Okulda dersler sona erince, Göre yoluna düşmeden önce yine küçük kitapçı dükkanına uğruyordum. Kimi zaman Ahmet Başkurt yerinde olmuyordu. Tekel Müdürü ile dostlukları varmış. Müdürün oğulları Yavuz , Sefa Taşçı dükkanda hazır bulunuyorlardı. İkisi de arkadaşımızdı. Özellikle Yavuz son derece özenli, titiz, düzenli, zarif bir öğrenci idi ve defterindeki hoş haritalarla Kemal Bey'in övgüsünü kazanmıştı. Coğrafyayı seven bir öğrenci olarak ben Yavuz'a imreniyordum.

Akşam, soğuk kış günlerinde, kar yağarken Hüseyin ile dükkana uğrar, eğer gelmişse Varlık Dergisi'ni alır, ıslanmasın diye çantamıza koyar, bir an önce okumanın sabırsızlığı ile adımlarımızı açar, iverek,  o günün derslerini, öğretmenlerin anlattıklarını aramızda konuşarak, beğenilerimizi, eleştirilerimizi birbirimize aktararak Göre yoluna düşerdik...

.............................

Teneffüs...Sanırım Osmanlı mektep,terbiye  terimi. İki ders arasında soluklanma, nefes alma...1961. Nevşehir Lisesi öğrencisiyiz. Teneffüse çıkmışız. İlkbaharın güzel günlerinden biri olmalı. Bizi ''Göreli Güneyler'' olarak tanıyor Lise öğrencileri. Neden? Varlık Dergisi okumanın, Varlık kitapları okumanın yararlarını görüyoruz. Kompozisyonda başarılıyız. Fransızcayı seviyoruz, çeviriler yapıyoruz.

Okulun bahçesinde Hüseyin ile gezip dolaşıyoruz. Kızılcin köyünden Alaaddin Sırakaya güzel sözlerle köy yaşamını anlatıyor. Güzel derken yoksulluk, sıkıntı, üretim azlığı, verim düşüklüğü...O sırada yanımıza Tevfik Dalgıç geldi. Herkesin tanıdığı bir ünlü öğrenci. Tüm bayramlarda o şiir okur, konuşma yapar. İlgi çeken bir ses tınısı var...

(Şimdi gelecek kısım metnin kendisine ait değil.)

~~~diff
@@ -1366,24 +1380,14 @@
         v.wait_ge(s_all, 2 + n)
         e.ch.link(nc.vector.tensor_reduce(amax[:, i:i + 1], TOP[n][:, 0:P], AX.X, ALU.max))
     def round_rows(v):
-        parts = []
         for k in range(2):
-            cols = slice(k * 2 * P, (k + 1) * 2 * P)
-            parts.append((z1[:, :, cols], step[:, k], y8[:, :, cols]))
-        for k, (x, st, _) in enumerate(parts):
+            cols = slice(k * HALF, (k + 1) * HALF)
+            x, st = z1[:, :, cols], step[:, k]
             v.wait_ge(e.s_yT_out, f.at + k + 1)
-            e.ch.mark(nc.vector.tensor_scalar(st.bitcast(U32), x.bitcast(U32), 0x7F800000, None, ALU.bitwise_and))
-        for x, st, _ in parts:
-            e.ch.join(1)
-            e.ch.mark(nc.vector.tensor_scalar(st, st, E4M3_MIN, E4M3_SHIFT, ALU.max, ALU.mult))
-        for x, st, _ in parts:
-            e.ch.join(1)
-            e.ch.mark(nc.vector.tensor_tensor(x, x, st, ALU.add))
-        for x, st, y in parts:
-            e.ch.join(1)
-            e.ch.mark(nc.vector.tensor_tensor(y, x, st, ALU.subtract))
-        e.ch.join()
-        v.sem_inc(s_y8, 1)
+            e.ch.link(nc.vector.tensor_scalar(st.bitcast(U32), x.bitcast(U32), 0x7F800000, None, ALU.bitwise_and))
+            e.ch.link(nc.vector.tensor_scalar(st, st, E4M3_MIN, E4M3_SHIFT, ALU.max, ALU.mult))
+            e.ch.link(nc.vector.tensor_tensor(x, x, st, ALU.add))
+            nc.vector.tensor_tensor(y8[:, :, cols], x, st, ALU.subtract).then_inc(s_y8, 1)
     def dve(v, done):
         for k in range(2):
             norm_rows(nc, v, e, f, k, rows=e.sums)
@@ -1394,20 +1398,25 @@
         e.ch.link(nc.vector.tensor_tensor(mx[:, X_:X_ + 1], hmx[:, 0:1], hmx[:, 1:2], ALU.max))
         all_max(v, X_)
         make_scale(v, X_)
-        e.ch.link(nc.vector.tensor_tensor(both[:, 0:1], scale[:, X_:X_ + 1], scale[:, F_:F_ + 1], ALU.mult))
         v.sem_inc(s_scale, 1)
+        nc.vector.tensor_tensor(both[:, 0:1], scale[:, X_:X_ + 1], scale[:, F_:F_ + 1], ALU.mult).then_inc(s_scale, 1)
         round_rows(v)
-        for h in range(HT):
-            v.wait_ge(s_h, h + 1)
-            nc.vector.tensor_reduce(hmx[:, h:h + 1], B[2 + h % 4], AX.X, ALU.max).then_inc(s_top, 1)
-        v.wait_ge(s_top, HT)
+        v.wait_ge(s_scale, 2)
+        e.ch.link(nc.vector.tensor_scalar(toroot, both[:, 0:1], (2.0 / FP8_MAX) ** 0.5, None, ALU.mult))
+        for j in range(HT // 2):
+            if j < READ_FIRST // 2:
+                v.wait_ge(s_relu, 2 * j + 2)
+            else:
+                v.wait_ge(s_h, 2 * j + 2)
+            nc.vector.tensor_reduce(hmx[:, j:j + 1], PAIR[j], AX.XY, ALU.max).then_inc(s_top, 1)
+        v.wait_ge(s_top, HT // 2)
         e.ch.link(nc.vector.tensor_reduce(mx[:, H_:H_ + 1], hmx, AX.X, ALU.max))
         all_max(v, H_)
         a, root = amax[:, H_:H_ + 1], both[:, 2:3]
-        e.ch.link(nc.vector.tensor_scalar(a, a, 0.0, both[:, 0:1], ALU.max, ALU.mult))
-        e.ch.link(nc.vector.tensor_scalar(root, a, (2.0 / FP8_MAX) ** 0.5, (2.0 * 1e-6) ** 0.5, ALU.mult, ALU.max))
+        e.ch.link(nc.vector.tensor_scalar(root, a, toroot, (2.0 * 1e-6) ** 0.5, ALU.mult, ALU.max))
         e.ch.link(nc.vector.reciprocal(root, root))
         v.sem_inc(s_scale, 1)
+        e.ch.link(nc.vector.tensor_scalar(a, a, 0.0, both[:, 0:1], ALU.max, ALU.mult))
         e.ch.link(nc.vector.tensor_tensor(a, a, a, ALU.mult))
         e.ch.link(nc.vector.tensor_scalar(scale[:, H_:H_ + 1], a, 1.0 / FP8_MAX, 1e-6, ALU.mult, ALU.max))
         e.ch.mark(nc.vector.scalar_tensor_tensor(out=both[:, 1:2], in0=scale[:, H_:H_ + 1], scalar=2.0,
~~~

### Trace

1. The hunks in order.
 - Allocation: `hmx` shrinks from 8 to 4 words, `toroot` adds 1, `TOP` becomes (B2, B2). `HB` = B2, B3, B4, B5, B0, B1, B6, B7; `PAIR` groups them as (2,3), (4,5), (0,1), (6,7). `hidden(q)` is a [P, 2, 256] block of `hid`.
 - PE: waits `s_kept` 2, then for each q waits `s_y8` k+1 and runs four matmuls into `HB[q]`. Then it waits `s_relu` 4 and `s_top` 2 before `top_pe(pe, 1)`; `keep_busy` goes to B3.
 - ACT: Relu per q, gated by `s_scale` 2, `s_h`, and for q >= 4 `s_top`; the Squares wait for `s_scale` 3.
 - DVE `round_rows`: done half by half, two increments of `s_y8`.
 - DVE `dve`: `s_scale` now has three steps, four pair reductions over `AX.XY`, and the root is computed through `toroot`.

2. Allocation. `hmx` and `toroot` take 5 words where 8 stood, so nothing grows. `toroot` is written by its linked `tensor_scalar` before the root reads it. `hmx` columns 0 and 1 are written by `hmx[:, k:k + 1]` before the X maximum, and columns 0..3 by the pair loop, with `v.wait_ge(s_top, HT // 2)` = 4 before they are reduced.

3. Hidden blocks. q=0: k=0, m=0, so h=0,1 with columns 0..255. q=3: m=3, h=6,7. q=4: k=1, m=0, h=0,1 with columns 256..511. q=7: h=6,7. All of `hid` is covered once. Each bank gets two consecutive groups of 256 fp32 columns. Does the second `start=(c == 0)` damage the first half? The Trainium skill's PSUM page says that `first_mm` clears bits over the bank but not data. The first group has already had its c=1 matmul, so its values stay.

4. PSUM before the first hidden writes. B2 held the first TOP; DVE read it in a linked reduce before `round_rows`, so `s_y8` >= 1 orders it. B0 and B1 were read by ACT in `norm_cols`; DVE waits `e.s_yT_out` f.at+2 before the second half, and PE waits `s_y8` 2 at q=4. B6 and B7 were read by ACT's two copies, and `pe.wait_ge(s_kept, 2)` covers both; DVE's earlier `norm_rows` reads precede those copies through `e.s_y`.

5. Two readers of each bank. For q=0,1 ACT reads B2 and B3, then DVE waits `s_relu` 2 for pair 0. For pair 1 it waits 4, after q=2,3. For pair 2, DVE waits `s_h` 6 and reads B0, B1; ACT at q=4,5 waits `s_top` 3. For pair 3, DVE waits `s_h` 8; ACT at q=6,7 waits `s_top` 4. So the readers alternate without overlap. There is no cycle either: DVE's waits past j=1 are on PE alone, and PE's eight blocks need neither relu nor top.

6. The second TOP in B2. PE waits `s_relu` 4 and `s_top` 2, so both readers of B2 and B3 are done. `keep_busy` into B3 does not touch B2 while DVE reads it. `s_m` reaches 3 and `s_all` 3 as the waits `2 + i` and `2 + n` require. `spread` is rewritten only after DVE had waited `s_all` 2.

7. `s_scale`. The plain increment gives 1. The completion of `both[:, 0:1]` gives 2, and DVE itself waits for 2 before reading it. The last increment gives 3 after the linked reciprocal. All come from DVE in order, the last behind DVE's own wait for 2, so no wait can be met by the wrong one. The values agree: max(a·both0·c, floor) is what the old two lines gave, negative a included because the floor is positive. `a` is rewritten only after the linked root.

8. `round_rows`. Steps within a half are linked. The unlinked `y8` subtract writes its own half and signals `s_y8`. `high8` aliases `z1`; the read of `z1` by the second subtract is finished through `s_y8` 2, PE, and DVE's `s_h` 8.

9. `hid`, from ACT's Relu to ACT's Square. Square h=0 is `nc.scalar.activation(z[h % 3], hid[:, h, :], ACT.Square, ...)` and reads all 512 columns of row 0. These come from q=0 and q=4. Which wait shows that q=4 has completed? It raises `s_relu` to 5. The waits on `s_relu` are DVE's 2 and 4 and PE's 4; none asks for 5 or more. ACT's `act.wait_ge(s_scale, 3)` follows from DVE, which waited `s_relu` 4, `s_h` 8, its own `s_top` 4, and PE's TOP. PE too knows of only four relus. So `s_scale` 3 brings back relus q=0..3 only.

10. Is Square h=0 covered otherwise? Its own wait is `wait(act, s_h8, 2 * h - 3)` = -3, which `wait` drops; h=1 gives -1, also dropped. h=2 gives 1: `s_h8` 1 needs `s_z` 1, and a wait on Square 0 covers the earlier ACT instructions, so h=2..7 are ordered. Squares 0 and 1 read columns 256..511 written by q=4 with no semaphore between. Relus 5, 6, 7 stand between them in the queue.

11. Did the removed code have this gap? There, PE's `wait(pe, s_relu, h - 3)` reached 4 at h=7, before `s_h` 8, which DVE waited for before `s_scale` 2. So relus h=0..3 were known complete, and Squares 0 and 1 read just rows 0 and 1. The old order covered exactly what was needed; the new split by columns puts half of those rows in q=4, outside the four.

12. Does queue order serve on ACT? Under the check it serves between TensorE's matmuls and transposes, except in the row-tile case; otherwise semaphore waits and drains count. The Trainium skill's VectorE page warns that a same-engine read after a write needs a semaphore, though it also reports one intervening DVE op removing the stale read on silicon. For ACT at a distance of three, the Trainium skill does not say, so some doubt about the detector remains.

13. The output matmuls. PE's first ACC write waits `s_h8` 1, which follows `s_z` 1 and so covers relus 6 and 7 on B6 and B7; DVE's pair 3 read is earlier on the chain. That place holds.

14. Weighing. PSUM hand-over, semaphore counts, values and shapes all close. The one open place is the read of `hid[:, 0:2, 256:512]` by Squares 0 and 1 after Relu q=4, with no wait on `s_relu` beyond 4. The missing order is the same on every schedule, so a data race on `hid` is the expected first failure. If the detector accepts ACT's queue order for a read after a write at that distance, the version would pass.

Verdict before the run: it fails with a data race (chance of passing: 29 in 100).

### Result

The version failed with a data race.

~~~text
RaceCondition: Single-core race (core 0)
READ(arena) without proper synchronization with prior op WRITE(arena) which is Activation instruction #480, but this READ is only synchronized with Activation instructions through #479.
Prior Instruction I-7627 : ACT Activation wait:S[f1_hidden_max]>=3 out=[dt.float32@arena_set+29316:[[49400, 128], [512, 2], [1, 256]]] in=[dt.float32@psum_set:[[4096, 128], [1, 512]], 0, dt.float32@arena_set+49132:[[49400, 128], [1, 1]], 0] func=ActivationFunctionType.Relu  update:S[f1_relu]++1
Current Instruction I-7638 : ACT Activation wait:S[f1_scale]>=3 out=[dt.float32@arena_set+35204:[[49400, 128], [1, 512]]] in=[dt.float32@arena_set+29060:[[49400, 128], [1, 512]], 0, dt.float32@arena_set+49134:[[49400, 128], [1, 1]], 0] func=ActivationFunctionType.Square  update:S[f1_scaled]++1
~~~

'' Lan Göreliler'', dedi bize tepeden bakarak.'' Duydum ki, kompozisyonda pek bi muvaffakiyetliymişsiniz. Kemal Abbas Altunkaş Hoca bana bi ödev verdi. İçinden çıkamadım. Orijinal bi izahat olsun, dedim...''

Hüseyin ile birbirimize baktık, güldük... Demek, namımız, şöhretimiz yayılmış; iyi...

TD , ödevin yazılı olduğu kağıdı verdi.

'' Yarın isterim cevabı haa!'' dedikten sonra  kızların yanına gitti, kendine özgü kostak kostak yürüyüşüyle.

Arkasından baktık...Tuhaf...İşlerine gelmediği zaman Nevşehirliler bizi küçümserler, kıskanırlar, işlerine yarayacağını anladıkları anda da işte böyle ''onore'' ederler...Ortası yok davranışlarının.

O akşam Göre yolunda yürürken Hüseyin ile  o atasözünün açıklaması üzerinde konuştuk. Akşam, kendi işimizi gücümüzü, derslerimizi bırakıp  yazıya döktük ve sabah da Tevfik Dalgıç'a teslim ettik. Bir teşekkür bile etmedi. Kimse görmesin diye telaşla cebine soktu yazıyı .

Bir hafta sonra işittik ki, Edebiyat öğretmeni KAA pek beğenmiş yazıyı. Bunu TD söylemedi bize. Başka öğrencilerden duyduk  övgüyü. Fakat, bizim adımız elbet hiç geçmemiş, yazı tümüyle TD'ın emeğinin ürünü (!). KAA da anlamamış yazıyı bizim yazdığımızı...

Varlık Dergisi'ni izlemenin, Varlık Yayınları 'nı izlemenin yararlarını ömür boyu görmüşüzdür...Ol nedenle Yaşar Nabi Nayır'ı öğretmenlerimiz arasında ilk sırada sayar ve rahmetle, minnetle, şükranla anarız.